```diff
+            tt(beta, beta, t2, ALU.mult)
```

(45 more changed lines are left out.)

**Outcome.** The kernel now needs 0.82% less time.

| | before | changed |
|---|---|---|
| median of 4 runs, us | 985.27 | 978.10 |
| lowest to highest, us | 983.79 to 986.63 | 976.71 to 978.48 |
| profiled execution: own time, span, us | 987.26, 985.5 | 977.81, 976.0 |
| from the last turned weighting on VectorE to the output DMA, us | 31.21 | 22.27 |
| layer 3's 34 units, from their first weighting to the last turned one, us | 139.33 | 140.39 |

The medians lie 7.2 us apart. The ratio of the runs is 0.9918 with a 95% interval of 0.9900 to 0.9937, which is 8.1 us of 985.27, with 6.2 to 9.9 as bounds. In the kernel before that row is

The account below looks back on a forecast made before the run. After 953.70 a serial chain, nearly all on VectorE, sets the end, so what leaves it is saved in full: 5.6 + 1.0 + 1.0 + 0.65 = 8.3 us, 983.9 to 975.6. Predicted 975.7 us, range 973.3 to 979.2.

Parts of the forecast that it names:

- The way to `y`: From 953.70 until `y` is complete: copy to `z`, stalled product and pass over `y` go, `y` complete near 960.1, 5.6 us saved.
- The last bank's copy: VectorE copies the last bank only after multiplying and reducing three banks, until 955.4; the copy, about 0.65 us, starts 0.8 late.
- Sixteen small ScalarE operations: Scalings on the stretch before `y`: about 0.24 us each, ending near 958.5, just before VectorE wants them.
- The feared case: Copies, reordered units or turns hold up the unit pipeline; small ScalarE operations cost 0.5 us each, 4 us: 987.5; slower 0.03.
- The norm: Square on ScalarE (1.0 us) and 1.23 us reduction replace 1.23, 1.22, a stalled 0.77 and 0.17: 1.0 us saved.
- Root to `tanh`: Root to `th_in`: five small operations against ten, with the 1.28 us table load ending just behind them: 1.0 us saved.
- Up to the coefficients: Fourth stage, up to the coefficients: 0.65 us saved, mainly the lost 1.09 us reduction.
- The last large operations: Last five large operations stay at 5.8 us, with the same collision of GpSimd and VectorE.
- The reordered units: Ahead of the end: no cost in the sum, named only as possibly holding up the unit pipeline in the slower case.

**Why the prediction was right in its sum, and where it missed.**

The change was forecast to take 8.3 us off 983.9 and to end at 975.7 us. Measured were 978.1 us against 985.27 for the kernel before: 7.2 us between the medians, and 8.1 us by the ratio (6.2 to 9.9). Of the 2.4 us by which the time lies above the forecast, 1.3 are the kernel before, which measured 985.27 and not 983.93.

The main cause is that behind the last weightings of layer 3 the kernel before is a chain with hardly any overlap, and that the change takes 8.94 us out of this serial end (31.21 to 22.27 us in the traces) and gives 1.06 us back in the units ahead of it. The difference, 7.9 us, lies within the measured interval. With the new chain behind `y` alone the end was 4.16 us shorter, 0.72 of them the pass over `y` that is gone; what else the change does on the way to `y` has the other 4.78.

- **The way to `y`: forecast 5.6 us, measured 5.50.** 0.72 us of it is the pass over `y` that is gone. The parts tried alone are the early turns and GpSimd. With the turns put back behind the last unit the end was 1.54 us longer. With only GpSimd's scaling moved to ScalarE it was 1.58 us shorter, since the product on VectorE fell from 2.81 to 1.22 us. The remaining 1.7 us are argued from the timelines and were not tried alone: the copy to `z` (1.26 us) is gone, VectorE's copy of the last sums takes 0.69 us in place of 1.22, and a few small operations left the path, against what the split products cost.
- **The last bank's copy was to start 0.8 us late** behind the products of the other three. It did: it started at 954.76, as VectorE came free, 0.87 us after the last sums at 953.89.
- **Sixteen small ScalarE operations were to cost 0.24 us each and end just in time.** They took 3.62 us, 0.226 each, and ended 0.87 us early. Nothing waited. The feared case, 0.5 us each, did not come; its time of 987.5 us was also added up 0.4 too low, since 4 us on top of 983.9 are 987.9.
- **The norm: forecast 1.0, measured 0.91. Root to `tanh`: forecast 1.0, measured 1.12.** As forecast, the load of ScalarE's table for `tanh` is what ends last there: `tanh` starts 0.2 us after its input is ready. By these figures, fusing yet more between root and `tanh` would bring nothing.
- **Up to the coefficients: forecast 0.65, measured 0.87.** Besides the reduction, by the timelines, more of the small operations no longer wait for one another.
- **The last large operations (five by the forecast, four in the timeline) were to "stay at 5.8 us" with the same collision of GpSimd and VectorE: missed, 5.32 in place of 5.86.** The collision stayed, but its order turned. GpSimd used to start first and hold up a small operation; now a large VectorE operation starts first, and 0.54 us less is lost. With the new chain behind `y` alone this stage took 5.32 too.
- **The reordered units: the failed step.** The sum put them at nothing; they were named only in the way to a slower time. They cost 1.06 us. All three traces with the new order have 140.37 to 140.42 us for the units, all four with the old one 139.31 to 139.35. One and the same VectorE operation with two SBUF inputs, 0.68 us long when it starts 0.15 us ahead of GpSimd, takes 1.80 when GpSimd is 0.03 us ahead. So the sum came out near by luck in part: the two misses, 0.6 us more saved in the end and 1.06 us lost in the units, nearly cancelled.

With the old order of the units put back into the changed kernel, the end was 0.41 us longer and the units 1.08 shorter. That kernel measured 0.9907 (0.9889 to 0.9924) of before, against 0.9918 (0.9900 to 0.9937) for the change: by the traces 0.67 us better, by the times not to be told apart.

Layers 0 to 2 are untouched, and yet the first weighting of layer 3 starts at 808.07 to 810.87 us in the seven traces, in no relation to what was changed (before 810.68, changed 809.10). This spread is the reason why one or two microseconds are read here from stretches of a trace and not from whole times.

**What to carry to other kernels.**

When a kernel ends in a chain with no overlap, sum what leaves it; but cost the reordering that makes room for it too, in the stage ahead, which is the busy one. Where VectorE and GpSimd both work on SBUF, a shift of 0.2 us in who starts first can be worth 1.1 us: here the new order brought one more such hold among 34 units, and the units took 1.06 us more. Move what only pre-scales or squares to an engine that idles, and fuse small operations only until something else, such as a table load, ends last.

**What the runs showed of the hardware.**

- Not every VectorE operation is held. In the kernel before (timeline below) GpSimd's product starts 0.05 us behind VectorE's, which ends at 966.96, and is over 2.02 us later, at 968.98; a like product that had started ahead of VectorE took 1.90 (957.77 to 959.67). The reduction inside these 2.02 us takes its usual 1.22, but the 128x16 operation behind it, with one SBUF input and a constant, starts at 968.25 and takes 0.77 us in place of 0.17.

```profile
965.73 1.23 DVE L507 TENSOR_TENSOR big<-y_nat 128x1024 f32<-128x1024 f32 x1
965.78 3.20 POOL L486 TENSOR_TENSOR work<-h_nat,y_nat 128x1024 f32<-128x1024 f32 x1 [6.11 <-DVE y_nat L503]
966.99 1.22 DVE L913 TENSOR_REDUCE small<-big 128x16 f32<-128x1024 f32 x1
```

__WHAT IS BEING ASKED__
Where a line of the records above holds the word "less", copy that line.

__SOLVED PROBLEM__
**Outcome.** The kernel now needs 0.82% less time.
- **The last large operations (five by the forecast, four in the timeline) were to "stay at 5.8 us" with the same collision of GpSimd and VectorE: missed, 5.32 in place of 5.86.** The collision stayed, but its order turned. GpSimd used to start first and hold up a small operation; now a large VectorE operation starts first, and 0.54 us less is lost. With the new chain behind `y` alone this stage took 5.32 too.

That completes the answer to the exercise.